◆ Exercise goal ◆
What lines in the records below contain the string "four"? Copy every one.

Source records:
+-------+
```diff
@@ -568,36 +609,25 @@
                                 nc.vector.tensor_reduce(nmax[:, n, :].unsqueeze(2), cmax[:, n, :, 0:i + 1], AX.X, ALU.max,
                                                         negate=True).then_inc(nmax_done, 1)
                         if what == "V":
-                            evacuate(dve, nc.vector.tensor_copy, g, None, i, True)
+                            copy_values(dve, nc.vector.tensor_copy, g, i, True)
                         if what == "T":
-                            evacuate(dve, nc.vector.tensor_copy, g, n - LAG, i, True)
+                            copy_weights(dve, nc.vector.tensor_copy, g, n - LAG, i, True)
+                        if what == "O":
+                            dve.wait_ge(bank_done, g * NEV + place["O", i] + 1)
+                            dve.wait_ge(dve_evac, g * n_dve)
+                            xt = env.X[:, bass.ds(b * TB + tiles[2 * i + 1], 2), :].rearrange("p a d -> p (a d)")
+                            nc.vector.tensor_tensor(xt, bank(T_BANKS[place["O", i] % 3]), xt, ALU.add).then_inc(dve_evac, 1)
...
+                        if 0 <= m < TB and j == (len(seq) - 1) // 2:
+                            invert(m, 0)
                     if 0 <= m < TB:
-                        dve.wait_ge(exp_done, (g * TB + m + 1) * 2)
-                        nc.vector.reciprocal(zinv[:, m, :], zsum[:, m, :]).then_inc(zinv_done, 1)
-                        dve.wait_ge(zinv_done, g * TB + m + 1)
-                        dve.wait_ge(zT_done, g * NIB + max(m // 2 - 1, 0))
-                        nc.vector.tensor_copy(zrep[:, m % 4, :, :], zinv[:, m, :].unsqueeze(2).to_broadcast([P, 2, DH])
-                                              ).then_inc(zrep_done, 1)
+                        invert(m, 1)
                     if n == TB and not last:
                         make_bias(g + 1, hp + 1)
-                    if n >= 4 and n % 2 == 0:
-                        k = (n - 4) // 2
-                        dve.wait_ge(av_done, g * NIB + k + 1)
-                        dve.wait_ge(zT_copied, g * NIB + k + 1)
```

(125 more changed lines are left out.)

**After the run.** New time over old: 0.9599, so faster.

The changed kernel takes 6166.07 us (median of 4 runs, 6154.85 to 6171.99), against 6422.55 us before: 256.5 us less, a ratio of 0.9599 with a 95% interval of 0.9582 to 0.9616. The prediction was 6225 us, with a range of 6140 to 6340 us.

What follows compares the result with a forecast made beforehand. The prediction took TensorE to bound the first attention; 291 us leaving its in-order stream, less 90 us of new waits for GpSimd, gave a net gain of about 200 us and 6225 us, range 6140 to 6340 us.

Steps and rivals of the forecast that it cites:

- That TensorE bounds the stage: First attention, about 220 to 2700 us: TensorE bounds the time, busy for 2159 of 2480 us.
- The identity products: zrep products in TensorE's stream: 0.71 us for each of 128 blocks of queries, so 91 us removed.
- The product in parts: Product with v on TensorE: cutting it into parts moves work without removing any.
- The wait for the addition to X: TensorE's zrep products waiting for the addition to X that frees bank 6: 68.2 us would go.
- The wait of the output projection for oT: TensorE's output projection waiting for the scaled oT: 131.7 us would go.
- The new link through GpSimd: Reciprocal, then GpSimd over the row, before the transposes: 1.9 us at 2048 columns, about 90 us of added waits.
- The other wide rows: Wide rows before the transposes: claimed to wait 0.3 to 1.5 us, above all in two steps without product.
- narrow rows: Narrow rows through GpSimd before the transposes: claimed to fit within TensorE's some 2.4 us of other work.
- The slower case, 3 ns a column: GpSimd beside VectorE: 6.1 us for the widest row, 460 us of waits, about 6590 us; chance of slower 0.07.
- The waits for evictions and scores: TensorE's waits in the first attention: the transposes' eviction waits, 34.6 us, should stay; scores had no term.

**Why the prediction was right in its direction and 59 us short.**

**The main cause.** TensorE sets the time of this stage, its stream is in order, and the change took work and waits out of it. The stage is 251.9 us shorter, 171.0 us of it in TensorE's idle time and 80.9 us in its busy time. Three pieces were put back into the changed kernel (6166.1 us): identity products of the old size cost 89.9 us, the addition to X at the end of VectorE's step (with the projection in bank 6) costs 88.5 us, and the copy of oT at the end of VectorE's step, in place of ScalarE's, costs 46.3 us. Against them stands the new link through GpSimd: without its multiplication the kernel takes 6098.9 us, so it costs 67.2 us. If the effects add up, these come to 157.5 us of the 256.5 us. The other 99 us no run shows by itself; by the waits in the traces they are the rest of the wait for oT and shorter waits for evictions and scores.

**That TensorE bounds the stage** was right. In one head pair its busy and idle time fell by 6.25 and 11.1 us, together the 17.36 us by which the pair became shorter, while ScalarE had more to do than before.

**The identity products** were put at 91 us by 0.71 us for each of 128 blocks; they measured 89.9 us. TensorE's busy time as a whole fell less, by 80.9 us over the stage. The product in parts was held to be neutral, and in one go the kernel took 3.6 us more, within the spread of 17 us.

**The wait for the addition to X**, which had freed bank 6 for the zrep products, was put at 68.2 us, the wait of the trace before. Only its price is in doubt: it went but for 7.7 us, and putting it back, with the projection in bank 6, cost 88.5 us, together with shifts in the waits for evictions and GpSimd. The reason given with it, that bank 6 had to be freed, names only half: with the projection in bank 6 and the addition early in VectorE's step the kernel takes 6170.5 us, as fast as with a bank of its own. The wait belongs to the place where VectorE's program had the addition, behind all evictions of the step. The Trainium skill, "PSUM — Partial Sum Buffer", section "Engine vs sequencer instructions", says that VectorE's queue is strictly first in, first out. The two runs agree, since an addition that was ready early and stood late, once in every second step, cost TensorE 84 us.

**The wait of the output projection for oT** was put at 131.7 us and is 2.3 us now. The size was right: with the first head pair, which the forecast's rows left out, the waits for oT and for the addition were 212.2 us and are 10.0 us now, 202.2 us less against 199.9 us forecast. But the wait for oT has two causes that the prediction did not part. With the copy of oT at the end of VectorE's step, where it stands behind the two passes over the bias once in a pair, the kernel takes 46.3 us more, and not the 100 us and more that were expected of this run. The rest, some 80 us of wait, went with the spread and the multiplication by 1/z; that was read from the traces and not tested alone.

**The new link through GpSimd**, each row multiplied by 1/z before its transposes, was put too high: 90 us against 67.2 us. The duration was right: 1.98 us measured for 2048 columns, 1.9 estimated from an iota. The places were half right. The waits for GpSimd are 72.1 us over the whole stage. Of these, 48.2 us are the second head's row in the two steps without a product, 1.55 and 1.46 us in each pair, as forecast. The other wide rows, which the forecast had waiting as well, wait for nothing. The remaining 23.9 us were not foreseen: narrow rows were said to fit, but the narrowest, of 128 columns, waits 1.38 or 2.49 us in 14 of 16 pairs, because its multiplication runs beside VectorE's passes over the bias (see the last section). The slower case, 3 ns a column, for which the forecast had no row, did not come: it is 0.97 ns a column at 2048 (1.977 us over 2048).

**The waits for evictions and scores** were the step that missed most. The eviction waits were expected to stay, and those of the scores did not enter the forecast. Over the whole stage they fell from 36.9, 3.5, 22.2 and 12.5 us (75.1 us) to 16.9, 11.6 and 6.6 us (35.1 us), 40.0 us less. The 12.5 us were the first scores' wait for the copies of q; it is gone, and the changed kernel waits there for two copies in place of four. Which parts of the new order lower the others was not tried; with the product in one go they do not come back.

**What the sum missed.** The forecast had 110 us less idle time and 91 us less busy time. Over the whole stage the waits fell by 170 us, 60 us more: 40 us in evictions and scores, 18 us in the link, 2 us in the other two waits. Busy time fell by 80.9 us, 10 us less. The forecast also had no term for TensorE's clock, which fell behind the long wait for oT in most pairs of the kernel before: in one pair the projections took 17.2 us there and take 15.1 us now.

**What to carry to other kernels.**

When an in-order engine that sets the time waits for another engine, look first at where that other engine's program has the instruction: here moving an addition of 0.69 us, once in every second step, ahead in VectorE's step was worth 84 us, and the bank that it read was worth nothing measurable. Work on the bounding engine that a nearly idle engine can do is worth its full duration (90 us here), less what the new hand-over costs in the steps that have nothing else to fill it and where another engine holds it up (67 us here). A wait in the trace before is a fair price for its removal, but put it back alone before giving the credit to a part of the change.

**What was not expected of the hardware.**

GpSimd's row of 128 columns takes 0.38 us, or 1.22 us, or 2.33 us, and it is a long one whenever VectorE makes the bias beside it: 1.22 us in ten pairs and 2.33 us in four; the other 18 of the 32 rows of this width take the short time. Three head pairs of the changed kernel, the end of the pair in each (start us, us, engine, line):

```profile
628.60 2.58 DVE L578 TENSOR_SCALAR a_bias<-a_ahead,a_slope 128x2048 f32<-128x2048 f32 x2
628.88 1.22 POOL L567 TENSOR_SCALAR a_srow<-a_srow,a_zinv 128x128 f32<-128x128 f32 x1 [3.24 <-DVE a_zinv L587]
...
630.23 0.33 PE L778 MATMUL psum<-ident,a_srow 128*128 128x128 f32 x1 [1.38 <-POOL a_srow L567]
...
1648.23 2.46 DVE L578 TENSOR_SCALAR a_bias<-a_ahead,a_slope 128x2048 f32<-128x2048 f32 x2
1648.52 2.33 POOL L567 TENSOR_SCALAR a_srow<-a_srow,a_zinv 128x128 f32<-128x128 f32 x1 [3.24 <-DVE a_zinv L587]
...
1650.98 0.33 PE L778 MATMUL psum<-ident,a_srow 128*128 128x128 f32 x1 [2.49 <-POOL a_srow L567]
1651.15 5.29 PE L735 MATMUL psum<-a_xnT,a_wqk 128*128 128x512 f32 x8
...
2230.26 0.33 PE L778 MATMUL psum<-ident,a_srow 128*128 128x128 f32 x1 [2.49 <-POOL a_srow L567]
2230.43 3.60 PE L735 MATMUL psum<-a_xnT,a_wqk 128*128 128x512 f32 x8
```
+-------+
◆ Result for this task ◆
**The waits for evictions and scores** were the step that missed most. The eviction waits were expected to stay, and those of the scores did not enter the forecast. Over the whole stage they fell from 36.9, 3.5, 22.2 and 12.5 us (75.1 us) to 16.9, 11.6 and 6.6 us (35.1 us), 40.0 us less. The 12.5 us were the first scores' wait for the copies of q; it is gone, and the changed kernel waits there for two copies in place of four. Which parts of the new order lower the others was not tried; with the product in one go they do not come back.
GpSimd's row of 128 columns takes 0.38 us, or 1.22 us, or 2.33 us, and it is a long one whenever VectorE makes the bias beside it: 1.22 us in ten pairs and 2.33 us in four; the other 18 of the 32 rows of this width take the short time. Three head pairs of the changed kernel, the end of the pair in each (start us, us, engine, line):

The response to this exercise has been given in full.